(INPUT MATERIAL Opens)

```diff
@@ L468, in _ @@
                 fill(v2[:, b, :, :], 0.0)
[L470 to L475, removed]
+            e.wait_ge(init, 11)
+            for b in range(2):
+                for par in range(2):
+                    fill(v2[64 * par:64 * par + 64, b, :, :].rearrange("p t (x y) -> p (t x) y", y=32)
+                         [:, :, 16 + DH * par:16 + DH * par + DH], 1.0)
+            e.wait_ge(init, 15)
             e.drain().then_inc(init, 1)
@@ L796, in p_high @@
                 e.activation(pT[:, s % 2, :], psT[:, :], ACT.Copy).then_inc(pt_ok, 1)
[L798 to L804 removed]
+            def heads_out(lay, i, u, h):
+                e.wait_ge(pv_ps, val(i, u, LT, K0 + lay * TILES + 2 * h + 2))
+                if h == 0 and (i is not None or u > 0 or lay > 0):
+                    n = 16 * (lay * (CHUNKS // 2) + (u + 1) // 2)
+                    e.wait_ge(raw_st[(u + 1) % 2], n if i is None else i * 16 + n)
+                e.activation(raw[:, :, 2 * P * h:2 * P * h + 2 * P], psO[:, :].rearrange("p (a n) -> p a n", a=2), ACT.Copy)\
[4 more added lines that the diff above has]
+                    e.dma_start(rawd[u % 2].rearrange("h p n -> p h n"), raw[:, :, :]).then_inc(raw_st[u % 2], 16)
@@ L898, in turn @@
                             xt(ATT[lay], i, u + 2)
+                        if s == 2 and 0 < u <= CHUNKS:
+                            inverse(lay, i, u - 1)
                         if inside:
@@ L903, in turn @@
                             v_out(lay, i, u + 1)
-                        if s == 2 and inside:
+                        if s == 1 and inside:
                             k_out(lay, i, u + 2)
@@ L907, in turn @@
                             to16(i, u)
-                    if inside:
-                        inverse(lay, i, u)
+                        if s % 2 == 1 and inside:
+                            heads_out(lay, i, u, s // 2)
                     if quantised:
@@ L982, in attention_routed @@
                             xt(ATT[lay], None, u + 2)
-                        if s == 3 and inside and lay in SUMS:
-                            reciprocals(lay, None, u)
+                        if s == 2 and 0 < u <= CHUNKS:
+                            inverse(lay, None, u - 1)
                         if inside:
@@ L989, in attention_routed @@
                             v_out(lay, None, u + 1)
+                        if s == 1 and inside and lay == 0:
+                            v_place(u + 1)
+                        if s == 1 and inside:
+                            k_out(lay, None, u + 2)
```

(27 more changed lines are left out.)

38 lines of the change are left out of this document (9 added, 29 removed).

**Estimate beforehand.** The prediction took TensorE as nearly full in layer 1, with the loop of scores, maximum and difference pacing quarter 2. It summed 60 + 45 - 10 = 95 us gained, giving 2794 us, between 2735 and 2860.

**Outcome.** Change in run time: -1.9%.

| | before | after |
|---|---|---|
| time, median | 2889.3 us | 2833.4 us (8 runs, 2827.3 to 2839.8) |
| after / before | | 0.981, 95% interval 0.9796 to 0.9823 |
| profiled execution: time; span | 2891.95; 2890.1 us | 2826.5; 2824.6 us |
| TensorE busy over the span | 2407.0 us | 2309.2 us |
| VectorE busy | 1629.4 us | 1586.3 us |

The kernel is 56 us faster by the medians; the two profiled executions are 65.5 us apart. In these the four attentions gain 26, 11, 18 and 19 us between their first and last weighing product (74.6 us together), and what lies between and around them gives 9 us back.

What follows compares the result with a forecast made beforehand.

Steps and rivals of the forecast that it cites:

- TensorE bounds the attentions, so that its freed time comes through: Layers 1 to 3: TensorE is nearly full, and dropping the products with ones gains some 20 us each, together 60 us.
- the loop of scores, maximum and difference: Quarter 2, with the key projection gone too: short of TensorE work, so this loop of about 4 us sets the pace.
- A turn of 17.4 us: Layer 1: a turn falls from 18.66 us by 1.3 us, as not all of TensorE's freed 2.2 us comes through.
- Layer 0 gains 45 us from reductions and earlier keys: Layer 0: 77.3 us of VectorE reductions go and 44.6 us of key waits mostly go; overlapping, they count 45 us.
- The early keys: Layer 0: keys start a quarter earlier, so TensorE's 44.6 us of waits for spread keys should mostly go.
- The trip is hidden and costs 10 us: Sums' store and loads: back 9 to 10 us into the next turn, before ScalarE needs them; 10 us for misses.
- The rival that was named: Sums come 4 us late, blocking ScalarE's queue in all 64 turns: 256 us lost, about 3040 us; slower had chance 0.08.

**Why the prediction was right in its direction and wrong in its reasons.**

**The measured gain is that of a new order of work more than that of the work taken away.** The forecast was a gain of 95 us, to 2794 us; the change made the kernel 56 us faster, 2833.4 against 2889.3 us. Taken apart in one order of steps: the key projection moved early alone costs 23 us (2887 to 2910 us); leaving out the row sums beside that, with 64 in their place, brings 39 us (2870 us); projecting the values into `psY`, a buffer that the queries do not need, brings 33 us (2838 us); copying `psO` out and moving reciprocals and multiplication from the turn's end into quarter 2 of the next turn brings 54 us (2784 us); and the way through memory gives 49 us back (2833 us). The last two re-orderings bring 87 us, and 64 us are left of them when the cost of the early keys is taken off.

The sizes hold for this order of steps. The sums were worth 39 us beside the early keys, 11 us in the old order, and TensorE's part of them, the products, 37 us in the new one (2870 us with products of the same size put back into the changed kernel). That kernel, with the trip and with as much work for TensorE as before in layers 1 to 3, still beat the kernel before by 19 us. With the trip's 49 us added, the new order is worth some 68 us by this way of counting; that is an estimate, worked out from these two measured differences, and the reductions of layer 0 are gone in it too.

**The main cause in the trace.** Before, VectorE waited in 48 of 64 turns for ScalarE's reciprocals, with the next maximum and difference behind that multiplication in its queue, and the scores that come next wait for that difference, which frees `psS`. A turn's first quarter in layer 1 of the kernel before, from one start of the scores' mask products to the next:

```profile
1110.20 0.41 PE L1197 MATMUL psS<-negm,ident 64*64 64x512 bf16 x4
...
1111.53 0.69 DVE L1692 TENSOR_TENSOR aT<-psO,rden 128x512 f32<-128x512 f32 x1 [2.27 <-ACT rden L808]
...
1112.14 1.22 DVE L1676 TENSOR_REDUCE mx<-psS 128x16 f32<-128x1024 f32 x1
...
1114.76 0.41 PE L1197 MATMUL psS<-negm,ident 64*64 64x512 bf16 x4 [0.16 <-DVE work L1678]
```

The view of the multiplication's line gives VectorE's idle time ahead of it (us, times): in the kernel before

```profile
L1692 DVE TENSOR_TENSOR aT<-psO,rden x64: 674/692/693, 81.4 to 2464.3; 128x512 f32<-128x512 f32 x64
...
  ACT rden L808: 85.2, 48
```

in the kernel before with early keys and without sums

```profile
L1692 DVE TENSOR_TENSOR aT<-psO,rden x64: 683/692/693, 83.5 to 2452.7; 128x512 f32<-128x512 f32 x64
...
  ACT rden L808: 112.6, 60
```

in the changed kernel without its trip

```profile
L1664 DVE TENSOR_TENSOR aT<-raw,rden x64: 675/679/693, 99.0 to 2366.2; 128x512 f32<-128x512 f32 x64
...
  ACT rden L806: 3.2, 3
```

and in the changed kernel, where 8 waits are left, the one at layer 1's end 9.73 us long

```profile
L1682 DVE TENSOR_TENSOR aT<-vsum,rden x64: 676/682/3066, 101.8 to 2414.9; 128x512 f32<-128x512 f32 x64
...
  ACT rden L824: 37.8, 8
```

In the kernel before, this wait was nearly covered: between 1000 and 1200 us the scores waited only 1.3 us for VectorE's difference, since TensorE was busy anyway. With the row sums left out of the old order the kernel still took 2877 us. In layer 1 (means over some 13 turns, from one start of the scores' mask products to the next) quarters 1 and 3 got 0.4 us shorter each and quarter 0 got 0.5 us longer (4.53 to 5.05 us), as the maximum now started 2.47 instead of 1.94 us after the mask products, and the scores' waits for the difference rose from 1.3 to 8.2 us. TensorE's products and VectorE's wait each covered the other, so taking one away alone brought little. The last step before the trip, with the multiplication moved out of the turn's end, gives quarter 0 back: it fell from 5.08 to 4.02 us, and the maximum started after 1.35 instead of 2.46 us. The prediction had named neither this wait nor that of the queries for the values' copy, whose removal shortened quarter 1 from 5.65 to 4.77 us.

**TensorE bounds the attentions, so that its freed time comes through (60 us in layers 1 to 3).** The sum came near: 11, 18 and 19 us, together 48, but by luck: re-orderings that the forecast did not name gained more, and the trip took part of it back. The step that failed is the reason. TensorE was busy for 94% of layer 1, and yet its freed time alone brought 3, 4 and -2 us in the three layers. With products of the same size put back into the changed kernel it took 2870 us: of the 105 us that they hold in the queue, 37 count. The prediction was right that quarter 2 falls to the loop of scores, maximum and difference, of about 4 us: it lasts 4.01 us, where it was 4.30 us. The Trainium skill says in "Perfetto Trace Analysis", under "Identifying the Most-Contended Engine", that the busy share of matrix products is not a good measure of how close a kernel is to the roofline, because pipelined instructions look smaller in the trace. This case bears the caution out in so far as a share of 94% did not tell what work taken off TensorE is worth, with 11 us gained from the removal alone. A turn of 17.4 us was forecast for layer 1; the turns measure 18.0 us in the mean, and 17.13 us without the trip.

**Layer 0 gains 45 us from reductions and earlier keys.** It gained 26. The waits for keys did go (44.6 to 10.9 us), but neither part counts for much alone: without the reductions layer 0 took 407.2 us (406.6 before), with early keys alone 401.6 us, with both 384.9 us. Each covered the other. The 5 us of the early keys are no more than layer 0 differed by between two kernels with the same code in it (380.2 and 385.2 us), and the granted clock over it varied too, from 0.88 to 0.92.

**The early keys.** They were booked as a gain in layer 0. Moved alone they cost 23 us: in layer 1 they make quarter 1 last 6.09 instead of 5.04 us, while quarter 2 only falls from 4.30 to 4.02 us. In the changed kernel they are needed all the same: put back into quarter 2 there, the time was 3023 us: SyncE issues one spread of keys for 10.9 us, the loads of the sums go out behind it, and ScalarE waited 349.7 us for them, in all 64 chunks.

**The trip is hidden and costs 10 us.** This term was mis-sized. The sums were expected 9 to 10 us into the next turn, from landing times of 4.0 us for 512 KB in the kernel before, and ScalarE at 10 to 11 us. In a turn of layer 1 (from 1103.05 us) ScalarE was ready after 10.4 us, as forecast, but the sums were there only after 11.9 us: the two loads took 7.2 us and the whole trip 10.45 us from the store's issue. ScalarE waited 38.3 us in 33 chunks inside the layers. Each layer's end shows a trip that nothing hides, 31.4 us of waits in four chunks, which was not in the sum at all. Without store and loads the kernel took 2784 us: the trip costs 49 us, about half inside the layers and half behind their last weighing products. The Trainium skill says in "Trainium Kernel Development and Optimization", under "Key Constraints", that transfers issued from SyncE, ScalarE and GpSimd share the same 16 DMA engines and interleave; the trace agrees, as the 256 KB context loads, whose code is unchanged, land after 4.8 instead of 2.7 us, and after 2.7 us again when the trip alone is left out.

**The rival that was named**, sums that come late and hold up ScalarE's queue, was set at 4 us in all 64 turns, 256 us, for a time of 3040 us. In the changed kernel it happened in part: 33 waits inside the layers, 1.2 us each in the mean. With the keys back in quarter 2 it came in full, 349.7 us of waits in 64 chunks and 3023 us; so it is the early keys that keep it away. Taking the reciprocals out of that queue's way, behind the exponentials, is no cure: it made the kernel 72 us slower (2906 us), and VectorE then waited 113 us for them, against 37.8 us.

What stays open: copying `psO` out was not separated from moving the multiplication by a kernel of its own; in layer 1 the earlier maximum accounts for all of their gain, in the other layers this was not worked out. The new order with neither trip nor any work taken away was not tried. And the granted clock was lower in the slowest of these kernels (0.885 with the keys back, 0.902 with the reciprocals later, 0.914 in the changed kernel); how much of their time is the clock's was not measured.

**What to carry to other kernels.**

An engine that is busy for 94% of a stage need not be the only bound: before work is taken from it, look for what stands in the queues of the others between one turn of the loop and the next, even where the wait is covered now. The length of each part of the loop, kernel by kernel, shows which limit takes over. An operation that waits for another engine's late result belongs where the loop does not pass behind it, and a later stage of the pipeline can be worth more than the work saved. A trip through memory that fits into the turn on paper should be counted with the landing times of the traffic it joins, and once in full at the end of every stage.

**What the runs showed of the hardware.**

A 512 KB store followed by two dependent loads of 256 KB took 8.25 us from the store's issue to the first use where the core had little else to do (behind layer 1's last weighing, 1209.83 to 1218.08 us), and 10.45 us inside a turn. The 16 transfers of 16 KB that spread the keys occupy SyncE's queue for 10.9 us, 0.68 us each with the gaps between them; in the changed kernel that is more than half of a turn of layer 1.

(INPUT MATERIAL Closes)

WORK TO COMPLETE
Go through the records line by line and count those containing the string "MATMUL". Give only the total.

RESPONSE BOX
2